When we first opened it, about 99% of what we did there was program testing through focus groups. Now about two-thirds of what we do there is specific program-related and the other one-third focuses on more tech-related and distribution stuff like VOD, mobile phones, tablets and second-screen experiences. And we are working more with both media agencies and some advertisers individually on projects there.
CBS canceled freshman series Made in Jersey after just a few weeks and the new Monday night sitcom Partners is struggling within an otherwise successful comedy block. How did Partners do in its focus group testing and how long will it stay on if it continues to struggle?

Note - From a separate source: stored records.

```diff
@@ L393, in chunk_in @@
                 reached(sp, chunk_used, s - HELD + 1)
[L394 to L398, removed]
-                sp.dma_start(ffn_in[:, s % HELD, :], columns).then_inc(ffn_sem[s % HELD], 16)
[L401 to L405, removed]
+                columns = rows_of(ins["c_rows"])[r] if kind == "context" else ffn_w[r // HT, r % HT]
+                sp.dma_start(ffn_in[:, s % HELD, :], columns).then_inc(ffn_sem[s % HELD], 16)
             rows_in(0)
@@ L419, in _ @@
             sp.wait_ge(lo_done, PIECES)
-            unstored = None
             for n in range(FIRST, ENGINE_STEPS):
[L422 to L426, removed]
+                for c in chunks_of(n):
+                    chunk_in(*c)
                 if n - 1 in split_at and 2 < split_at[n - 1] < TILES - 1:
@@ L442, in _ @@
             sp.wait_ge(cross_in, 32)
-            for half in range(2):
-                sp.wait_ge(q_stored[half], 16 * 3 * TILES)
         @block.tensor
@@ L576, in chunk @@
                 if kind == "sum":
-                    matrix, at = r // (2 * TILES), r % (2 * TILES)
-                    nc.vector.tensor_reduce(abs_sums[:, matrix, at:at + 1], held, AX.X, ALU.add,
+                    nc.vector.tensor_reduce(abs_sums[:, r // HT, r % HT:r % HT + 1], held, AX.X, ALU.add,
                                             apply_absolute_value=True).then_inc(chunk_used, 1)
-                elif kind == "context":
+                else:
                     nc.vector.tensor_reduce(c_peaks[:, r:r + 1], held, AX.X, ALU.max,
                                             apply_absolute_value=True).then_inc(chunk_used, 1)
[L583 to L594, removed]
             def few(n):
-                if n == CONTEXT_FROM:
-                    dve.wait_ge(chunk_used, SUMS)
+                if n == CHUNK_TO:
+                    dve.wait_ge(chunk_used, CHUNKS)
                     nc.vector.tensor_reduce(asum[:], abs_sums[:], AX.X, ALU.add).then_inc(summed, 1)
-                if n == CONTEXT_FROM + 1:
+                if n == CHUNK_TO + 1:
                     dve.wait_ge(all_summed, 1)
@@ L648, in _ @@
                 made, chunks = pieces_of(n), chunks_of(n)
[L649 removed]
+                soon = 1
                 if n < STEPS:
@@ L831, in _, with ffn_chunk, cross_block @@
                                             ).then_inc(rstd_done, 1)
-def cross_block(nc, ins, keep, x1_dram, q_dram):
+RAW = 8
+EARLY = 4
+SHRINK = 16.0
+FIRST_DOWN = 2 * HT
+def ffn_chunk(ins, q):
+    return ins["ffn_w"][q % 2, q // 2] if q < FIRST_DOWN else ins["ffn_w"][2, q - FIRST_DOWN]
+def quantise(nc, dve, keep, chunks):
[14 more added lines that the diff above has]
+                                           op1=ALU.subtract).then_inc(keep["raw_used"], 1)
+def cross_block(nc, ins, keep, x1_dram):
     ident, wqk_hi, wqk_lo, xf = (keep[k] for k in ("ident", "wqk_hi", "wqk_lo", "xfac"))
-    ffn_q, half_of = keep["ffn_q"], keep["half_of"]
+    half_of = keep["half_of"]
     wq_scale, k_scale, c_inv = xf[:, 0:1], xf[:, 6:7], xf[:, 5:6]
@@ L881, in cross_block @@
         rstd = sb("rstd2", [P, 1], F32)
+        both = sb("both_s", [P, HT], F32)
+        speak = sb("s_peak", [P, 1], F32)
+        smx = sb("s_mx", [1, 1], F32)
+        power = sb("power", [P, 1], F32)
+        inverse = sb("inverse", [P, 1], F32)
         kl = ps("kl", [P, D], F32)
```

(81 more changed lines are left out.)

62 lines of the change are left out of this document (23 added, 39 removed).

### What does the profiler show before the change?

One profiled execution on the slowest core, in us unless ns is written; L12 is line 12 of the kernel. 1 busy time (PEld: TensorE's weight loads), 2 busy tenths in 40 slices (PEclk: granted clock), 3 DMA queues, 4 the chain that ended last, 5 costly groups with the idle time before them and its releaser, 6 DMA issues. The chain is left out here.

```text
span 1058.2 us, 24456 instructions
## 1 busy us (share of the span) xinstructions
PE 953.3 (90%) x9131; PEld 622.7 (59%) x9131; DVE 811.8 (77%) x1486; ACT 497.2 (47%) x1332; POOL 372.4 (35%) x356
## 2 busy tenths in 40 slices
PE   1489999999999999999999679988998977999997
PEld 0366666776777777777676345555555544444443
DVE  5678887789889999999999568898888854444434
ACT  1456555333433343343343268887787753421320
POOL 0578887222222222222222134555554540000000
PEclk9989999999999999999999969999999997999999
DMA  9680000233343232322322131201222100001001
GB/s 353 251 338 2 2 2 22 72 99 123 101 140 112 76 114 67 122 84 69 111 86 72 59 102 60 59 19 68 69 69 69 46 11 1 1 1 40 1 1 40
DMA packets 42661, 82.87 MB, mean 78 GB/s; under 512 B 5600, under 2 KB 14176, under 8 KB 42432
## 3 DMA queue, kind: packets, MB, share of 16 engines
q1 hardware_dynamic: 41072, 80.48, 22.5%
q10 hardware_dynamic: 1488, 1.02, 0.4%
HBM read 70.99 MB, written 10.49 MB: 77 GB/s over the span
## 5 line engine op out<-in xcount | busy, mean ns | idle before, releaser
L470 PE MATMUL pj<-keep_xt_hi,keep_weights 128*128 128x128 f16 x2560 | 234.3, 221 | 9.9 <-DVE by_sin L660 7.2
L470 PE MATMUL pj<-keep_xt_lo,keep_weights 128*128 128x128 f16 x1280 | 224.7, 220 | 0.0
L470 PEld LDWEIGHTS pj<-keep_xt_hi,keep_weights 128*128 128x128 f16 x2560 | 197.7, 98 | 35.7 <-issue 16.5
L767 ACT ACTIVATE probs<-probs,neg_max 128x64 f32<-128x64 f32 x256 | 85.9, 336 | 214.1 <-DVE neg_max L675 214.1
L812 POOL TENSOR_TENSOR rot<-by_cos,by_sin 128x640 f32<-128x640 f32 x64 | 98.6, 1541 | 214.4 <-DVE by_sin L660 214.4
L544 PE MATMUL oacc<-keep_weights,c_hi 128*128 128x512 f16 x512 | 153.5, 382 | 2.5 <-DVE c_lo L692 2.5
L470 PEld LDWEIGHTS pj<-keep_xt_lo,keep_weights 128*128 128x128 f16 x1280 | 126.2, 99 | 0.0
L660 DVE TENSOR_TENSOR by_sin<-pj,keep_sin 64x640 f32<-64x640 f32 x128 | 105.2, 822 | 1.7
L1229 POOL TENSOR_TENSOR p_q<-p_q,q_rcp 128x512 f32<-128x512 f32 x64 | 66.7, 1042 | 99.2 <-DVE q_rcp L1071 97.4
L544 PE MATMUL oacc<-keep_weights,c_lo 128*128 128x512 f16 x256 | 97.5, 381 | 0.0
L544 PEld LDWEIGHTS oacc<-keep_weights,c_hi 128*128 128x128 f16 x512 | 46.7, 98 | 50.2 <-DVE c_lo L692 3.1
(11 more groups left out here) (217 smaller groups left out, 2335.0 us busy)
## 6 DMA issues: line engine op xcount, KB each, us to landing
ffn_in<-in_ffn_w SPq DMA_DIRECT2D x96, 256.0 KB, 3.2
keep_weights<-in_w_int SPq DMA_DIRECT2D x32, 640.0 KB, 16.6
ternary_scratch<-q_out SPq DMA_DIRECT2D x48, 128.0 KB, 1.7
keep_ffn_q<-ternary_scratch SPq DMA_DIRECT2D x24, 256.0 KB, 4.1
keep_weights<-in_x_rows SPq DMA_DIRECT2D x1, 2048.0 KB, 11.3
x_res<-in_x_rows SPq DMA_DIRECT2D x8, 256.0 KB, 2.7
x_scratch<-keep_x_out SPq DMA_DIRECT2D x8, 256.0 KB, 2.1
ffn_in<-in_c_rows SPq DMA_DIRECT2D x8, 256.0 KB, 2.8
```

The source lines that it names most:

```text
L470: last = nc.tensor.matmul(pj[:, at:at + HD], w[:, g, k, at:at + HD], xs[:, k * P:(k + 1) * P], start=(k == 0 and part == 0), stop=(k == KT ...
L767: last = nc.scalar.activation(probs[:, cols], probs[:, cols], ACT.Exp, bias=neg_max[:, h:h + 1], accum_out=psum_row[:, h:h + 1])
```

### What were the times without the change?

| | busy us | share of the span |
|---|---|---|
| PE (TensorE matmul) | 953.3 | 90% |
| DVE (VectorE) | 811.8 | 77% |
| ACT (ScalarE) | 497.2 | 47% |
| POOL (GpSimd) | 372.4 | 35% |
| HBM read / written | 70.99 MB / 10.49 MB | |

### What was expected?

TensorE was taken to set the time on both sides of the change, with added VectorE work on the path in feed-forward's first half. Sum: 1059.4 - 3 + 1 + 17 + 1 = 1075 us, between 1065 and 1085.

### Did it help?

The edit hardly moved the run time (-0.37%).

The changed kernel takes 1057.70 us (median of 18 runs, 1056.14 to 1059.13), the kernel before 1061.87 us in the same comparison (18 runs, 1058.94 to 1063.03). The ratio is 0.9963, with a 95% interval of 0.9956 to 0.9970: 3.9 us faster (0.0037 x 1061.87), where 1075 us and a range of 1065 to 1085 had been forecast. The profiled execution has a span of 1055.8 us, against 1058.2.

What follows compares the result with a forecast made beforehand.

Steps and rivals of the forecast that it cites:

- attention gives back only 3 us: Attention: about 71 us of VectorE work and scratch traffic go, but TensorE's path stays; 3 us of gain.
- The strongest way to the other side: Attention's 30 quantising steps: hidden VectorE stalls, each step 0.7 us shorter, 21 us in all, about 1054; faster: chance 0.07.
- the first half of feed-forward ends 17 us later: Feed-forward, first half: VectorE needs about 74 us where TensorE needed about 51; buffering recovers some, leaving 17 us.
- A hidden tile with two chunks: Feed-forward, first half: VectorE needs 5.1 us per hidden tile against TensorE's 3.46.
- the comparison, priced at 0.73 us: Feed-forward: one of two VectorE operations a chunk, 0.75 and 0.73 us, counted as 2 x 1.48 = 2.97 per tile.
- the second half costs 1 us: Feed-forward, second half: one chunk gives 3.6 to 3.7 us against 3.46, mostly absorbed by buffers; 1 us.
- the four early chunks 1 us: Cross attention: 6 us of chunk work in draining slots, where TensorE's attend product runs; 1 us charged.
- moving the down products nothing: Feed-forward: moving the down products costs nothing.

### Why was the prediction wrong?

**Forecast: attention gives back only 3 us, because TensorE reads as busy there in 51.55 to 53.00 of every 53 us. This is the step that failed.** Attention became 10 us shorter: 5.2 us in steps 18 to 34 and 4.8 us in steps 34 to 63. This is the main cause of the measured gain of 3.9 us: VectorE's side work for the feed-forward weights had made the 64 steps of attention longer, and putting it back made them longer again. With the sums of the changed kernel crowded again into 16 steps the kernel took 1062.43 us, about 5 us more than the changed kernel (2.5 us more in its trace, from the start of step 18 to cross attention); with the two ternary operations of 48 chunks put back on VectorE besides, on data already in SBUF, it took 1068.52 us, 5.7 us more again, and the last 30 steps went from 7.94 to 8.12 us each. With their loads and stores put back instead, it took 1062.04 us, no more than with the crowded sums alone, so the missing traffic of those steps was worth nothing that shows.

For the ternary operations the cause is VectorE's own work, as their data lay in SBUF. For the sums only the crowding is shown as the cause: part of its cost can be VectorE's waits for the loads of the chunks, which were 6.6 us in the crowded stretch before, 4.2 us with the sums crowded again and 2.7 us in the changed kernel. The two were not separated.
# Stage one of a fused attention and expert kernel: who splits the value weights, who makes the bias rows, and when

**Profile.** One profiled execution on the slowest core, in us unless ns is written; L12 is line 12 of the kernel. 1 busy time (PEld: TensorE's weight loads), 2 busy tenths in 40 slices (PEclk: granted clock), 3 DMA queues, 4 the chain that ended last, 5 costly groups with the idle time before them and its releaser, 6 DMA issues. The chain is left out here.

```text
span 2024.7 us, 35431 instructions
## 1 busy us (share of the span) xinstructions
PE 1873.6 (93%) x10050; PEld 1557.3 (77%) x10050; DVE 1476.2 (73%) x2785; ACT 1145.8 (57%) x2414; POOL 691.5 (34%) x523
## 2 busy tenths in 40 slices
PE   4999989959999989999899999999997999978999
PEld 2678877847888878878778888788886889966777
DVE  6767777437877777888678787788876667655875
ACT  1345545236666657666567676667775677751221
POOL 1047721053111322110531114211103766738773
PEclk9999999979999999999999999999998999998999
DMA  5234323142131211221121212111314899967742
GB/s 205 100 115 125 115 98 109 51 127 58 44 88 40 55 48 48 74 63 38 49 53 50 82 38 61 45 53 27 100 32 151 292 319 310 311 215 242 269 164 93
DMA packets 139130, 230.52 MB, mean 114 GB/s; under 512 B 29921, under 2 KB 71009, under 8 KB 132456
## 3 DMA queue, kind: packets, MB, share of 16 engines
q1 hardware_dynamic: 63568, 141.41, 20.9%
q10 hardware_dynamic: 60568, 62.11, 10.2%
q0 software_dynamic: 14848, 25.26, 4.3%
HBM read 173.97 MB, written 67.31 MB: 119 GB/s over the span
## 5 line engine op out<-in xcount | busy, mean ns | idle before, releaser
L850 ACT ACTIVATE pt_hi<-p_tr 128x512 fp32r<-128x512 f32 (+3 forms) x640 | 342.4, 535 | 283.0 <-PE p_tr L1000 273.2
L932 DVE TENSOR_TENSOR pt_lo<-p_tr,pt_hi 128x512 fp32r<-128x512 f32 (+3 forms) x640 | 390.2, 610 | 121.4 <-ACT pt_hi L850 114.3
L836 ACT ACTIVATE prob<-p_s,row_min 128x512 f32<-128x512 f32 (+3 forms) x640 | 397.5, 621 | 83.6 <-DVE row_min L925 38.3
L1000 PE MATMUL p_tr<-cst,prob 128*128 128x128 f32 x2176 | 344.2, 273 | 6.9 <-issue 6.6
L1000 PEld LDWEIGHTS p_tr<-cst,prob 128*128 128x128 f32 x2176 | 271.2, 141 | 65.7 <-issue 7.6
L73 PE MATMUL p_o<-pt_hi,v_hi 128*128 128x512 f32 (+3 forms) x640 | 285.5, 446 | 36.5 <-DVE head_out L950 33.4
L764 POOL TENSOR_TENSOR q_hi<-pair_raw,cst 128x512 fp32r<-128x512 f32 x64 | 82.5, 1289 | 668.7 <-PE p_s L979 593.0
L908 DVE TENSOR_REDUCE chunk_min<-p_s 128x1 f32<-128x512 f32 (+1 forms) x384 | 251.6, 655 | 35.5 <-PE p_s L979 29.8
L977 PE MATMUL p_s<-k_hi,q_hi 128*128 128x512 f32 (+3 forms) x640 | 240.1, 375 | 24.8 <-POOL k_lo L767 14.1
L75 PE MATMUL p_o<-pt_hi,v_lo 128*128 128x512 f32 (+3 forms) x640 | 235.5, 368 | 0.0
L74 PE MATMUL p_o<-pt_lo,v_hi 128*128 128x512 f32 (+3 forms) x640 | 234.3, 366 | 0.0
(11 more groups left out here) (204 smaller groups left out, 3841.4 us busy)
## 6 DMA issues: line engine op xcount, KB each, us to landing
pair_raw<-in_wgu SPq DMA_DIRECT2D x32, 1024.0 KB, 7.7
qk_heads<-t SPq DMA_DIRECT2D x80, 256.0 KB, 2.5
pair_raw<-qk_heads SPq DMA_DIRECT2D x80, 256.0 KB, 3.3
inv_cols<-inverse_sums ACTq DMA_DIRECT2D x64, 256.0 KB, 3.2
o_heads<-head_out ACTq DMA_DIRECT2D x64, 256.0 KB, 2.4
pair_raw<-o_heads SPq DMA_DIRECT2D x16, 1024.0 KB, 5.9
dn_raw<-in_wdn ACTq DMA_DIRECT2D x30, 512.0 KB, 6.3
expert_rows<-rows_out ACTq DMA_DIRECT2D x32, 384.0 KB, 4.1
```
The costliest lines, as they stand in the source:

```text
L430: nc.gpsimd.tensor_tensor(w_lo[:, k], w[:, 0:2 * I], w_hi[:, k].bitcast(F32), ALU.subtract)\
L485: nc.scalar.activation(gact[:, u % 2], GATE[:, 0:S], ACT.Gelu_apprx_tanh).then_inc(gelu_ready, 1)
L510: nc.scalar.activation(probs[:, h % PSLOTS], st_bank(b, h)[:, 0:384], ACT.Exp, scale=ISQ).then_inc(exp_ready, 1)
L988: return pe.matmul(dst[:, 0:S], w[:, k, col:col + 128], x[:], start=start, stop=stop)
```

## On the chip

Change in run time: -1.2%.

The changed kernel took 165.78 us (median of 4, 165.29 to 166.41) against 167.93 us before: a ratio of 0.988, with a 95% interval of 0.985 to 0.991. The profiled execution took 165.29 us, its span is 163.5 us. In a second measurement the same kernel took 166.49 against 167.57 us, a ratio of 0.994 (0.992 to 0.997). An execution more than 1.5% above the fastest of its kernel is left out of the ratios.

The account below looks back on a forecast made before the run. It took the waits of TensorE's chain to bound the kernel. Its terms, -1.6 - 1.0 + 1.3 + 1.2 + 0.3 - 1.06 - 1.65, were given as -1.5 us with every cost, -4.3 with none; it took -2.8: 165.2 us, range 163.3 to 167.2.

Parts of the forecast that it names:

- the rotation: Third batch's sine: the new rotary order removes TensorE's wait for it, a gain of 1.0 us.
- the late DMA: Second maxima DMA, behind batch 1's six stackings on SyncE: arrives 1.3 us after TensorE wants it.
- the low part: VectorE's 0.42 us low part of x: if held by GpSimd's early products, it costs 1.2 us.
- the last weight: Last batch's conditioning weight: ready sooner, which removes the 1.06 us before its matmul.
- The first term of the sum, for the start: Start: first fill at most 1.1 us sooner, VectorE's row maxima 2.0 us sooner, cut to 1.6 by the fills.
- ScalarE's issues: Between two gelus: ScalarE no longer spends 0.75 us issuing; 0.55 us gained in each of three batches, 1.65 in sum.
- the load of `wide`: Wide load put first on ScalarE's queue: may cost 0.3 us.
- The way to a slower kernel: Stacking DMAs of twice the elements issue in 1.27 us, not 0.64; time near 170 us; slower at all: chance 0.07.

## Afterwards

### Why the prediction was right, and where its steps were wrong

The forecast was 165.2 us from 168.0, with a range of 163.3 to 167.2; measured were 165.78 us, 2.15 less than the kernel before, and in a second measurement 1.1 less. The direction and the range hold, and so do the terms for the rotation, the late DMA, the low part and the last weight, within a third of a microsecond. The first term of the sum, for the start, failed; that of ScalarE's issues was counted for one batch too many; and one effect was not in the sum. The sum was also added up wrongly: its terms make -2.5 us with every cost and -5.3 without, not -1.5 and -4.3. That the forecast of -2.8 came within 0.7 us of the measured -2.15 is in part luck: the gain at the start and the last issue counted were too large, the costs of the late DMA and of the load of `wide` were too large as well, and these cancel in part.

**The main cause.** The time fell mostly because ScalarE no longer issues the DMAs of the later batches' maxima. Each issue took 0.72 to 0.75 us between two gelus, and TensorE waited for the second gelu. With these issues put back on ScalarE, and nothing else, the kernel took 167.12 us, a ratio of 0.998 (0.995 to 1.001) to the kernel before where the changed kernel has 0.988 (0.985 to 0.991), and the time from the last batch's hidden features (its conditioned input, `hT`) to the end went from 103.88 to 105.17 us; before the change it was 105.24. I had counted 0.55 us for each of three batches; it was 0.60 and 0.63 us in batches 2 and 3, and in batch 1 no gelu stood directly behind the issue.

Well, I can't speak for the entertainment division on what decision they will make concerning the show, but I can tell you that Partners is a work in progress and we are still tweaking it and hoping it can find its audience. In our testing, we found Partners had a more responsive younger audience than the other comedies on that night, which skew a bit older. Unfortunately, it is going after the same audience that [NBC's] The Voice is targeting in the time period, so we are trying to be patient and find ways to get the sampling up. How I Met Your Mother started off slow for us similar to Partners but we promoted it via the Internet and we started to motivate the 18-34 audience to watch. As you know, that series' audience grew very nicely. With Made in Jersey, it did very well initially and feedback was good. But it started to slip and Friday night is a night we have been winning for several years and we want to stay on top on the night. We felt bringing back Undercover Boss at 8 could do better than Made in Jersey so we brought it back early to lead off the night.